Vacuum valves function within this system by sealing and unsealing the
passage between two parts of an evacuated system to define a transport
cycle. The general structure and method of operation of this type of
vacuum valve is described in U.S. Pat. No. 4,171,853 issued to Cleaver et
al., as well as U.S. Pat. Nos. 5,078,174 and 5,082,238 assigned in common
to the owner of the present invention.
Operation of the vacuum valve may, in turn, be controlled by a sensor and a
controller, either separated or combined, which contain parts operated by
means of differential pressure and the hydrostatic pressure condition
existing in the sump to determine whether an atmospheric or subatmospheric
pressure condition should be communicated to the valve to close or open
it, respectively. The general structure and method of operation of such a
sensor controller is described in U.S. Pat. Nos. 4,373,838 and 3,777,778.
Numerous applications for vacuum transport systems other than sewage exist.
For instance, freezer units used in supermarkets, convenience stores, etc.
must be periodically defrosted, thereby creating a source of waste water.
Gray water collection from baths and sinks in a residence likewise give
rise to waste liquids. Indeed, even a drinking fountain in a school or
commercial establishment drains unconsumed water which may be contaminated
with other liquids which were poured into the fountain.
The waste water effluents from all of these systems must be sent to a
treatment facility. This objective could be achieved by using a sewage
vacuum valve and sensor-controller known in the trade in conjunction with
a transport conduit buried in the floor of the commercial or residential
establishment. However, such systems are generally bulky, expensive, and
complicated to install, and better suited for volumes of waste liquids
exceeding those arising from freezer units, drinking fountains, sinks, and
baths.

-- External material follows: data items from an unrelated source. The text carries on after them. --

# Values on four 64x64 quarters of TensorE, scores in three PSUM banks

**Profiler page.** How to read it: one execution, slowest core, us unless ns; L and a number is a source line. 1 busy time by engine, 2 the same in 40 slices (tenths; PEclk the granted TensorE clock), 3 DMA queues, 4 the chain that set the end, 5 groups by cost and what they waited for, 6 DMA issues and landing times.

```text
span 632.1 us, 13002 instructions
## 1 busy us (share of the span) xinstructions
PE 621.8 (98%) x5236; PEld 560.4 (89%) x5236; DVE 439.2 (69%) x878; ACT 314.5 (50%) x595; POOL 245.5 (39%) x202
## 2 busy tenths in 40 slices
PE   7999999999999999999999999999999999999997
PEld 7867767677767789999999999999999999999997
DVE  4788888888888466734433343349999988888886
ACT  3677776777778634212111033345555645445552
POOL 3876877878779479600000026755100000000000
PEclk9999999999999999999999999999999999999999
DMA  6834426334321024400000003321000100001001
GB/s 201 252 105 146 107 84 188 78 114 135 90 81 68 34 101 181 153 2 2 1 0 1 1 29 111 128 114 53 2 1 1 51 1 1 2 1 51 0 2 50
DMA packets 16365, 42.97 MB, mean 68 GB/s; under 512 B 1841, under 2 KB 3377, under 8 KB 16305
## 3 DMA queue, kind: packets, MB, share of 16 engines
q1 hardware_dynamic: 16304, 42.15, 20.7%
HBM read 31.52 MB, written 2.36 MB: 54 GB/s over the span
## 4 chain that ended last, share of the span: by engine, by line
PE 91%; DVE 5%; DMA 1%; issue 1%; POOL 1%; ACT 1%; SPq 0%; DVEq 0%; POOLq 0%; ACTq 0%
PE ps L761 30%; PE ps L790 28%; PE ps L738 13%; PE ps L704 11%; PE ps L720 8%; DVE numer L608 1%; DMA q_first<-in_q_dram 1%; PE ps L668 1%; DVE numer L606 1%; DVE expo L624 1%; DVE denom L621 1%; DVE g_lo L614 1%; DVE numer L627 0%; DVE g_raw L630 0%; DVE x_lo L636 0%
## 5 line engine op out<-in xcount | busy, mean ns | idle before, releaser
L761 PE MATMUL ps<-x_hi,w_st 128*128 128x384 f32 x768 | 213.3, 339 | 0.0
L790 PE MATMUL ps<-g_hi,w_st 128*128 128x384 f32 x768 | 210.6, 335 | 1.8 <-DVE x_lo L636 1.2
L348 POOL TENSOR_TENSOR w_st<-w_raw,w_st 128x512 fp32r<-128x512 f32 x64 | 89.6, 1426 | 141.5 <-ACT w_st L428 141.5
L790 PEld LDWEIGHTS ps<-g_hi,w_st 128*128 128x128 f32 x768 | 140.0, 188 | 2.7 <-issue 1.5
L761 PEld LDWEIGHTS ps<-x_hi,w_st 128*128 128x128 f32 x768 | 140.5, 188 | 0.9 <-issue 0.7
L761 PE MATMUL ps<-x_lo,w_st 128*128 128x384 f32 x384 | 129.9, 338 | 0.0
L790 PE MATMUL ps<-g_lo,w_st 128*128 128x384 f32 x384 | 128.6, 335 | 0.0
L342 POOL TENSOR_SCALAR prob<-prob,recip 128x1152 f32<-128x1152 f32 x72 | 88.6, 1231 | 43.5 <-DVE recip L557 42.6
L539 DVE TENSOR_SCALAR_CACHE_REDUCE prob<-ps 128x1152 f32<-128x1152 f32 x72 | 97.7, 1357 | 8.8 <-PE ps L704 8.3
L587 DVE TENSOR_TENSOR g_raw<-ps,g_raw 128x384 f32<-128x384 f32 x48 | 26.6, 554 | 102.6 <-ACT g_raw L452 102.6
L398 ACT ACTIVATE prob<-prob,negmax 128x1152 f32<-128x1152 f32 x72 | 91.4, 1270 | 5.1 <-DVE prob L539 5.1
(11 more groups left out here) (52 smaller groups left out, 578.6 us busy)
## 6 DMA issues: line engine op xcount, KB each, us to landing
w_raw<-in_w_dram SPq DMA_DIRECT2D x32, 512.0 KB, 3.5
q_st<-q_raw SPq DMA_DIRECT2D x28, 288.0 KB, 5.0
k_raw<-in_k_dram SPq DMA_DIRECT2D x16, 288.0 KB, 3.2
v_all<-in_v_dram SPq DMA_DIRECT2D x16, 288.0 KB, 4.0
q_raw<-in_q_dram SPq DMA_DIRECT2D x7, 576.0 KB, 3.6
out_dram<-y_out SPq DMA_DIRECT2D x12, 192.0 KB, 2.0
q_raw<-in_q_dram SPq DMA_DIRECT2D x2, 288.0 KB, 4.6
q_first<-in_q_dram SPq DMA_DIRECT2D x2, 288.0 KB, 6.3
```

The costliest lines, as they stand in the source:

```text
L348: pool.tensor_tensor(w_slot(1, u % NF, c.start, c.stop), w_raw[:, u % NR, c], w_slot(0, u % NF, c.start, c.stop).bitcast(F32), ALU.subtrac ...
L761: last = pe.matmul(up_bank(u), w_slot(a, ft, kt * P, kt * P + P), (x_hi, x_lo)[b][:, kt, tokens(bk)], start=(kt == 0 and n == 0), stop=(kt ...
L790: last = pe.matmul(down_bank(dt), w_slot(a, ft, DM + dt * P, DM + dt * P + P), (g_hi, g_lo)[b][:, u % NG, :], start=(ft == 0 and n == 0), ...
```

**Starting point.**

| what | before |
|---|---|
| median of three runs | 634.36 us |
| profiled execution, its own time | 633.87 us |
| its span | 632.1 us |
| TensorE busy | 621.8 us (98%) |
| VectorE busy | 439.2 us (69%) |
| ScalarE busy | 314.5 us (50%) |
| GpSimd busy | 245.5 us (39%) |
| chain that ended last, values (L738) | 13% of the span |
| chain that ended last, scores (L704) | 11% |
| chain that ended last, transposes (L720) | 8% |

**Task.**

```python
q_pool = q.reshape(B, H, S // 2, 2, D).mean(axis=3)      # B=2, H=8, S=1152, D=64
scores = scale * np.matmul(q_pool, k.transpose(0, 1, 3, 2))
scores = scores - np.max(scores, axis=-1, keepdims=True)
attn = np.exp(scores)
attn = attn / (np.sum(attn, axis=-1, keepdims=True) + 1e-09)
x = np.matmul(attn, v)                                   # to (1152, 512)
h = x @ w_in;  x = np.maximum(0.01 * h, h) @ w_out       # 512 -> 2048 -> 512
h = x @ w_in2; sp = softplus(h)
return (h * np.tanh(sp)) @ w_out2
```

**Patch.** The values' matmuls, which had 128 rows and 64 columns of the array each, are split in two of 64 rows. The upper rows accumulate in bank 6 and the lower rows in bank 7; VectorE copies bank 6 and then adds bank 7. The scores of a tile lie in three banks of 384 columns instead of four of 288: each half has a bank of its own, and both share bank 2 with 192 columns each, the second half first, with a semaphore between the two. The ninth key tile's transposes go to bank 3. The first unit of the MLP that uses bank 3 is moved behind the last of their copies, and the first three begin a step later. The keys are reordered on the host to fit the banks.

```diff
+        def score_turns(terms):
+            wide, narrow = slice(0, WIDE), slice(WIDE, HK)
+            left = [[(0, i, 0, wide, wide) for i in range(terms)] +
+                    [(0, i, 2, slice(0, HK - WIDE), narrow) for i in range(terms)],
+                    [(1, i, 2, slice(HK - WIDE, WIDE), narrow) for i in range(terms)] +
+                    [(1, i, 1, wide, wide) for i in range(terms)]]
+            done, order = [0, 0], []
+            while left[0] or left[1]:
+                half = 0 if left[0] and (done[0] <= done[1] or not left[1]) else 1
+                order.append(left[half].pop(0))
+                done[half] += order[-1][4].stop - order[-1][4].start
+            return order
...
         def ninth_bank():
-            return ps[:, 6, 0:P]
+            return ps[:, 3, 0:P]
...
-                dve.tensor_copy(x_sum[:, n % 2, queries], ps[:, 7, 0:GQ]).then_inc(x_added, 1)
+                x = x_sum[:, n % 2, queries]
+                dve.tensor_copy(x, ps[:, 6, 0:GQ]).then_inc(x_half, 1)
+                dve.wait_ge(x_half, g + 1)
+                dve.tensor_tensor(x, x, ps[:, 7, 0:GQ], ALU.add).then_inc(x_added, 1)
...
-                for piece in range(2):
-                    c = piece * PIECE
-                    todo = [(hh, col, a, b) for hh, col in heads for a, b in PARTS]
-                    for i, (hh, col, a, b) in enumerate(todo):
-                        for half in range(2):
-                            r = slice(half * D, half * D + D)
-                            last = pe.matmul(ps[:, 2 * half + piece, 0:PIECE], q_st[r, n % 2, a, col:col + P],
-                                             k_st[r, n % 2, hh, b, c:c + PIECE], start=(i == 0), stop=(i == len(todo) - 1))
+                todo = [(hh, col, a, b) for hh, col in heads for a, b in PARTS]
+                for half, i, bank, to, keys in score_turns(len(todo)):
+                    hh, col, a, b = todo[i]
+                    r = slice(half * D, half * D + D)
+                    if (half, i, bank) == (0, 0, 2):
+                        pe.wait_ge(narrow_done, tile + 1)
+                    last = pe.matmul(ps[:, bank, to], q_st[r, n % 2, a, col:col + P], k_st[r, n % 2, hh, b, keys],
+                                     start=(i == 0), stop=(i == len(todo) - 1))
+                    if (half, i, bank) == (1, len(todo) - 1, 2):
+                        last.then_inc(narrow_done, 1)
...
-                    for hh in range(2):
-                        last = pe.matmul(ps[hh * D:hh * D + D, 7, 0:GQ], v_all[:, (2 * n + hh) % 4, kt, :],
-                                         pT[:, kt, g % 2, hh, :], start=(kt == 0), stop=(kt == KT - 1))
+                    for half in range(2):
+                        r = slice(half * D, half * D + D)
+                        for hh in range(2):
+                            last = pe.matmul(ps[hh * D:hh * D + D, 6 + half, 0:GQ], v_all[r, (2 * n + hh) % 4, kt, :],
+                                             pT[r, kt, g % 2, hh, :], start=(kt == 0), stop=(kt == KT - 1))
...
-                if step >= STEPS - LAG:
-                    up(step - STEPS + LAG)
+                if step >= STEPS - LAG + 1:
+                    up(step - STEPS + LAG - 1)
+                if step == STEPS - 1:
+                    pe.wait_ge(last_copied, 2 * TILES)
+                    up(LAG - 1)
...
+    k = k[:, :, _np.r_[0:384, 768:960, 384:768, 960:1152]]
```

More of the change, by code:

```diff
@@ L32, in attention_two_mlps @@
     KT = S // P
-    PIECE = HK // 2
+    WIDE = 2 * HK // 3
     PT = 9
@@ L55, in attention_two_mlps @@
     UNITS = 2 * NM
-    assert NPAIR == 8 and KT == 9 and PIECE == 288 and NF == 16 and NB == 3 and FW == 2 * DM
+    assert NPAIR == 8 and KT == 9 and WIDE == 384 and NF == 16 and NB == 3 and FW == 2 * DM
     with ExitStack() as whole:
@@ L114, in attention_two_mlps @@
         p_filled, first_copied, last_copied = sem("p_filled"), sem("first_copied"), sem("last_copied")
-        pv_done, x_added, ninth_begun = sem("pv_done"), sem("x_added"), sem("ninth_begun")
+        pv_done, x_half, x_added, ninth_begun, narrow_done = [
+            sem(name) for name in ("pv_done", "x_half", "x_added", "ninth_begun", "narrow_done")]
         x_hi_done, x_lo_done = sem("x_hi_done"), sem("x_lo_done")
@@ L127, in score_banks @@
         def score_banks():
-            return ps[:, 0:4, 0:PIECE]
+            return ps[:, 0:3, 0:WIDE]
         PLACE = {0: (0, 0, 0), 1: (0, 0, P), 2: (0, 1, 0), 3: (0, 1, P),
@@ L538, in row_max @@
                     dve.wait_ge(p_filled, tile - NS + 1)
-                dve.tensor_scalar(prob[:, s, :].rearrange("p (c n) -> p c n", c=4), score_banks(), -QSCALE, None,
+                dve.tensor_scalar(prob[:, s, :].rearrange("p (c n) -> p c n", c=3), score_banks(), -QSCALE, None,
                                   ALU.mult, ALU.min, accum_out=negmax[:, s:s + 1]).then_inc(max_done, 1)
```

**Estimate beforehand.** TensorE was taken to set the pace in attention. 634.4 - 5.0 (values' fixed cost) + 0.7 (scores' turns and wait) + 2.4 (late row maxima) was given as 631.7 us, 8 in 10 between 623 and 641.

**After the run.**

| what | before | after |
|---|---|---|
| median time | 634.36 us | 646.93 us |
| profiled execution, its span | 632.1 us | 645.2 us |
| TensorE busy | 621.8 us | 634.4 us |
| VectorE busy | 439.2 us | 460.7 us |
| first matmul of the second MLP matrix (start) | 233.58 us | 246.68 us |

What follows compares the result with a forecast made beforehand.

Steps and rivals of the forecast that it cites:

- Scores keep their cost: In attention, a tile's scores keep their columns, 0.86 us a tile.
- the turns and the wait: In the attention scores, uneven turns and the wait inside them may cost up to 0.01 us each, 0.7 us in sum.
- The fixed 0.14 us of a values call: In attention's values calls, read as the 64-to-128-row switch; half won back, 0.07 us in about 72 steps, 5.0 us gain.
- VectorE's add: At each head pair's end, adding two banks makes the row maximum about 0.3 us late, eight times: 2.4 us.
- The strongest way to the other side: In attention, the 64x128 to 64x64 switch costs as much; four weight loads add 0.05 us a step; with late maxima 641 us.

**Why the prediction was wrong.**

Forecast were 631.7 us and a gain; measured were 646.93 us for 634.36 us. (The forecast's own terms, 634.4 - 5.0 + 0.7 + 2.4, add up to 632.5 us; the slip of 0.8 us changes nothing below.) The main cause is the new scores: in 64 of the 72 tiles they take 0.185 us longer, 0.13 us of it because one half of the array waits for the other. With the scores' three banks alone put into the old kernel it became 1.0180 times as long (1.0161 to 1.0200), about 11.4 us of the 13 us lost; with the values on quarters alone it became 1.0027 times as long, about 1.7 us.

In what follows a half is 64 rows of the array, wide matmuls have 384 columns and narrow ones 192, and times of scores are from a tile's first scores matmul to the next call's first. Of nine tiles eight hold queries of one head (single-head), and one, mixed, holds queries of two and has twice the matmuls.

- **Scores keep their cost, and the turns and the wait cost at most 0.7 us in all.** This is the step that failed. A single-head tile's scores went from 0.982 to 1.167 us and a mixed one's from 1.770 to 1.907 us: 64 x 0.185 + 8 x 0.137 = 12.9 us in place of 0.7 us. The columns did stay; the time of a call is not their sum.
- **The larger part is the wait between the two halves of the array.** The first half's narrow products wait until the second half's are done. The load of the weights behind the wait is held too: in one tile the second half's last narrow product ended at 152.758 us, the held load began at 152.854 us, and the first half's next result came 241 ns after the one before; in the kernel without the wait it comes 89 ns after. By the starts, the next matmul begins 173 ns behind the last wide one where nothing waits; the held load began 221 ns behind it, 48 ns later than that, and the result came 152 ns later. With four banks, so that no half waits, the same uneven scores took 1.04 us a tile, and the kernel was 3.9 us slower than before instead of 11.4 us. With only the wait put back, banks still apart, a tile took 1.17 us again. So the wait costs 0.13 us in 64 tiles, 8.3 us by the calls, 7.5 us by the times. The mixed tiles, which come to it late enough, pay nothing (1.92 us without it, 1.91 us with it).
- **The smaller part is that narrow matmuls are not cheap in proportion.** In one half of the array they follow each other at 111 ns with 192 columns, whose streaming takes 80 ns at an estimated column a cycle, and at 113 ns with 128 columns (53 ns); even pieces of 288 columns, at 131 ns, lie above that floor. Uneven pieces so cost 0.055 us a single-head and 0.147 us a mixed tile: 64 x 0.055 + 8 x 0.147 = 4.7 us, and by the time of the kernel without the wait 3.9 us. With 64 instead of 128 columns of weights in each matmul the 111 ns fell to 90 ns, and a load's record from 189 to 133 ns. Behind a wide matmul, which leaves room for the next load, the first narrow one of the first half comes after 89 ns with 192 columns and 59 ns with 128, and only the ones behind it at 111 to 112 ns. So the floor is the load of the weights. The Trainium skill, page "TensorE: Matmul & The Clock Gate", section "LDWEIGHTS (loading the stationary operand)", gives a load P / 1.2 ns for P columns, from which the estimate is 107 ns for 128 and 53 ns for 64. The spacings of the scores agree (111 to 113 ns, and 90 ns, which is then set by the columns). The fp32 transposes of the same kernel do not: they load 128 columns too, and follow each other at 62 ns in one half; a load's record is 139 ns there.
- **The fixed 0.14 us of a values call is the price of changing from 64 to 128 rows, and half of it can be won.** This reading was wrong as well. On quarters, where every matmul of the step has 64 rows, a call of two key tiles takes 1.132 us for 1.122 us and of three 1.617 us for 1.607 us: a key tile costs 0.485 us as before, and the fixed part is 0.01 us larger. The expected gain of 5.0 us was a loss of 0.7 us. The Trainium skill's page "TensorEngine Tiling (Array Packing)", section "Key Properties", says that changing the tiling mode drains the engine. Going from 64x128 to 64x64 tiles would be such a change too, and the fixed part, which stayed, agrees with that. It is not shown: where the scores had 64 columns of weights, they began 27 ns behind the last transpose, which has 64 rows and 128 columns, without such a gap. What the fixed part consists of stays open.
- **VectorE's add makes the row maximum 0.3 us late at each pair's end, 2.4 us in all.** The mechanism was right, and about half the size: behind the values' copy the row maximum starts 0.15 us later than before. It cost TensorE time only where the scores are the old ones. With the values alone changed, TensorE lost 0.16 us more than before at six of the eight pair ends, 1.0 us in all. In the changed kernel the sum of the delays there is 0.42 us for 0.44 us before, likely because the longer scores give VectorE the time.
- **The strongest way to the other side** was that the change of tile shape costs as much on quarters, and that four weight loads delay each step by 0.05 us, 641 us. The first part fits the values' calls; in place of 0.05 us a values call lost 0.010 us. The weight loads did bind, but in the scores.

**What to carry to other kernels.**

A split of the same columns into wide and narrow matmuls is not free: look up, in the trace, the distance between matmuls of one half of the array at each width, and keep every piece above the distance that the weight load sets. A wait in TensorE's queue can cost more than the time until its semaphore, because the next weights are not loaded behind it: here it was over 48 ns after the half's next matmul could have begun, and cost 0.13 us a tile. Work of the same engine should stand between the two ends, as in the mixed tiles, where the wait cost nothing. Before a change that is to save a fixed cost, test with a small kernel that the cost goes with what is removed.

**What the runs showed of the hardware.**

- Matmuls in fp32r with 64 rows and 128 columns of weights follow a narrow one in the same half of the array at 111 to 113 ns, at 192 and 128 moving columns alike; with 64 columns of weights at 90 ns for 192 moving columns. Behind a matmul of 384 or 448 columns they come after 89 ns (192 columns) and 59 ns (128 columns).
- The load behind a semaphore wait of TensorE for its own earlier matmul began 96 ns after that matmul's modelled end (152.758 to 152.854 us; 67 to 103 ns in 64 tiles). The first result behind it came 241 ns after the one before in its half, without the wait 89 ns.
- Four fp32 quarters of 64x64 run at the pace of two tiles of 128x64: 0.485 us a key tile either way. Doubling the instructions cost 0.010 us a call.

Moreover, they involve a large number of components (e.g., valve,
sensor-controller, sump, pipe, fittings, and mounting brackets), which
must be purchased separately and assembled in a space-consuming system.
SUMMARY OF THE INVENTION
Accordingly, it is an object of the present invention to provide an
integrated vacuum collection and transport system for waste liquids, which
includes a vacuum valve, sensor-controller, and sump, yet is compact,
portable, and easy to install.
Another object of the present invention is to provide such a package system
which may be installed above ground without need for excavation in
commercial and residential establishments.
Other objects of the invention, in addition to those set forth above, will
become apparent to those skilled in the art from the following disclosure.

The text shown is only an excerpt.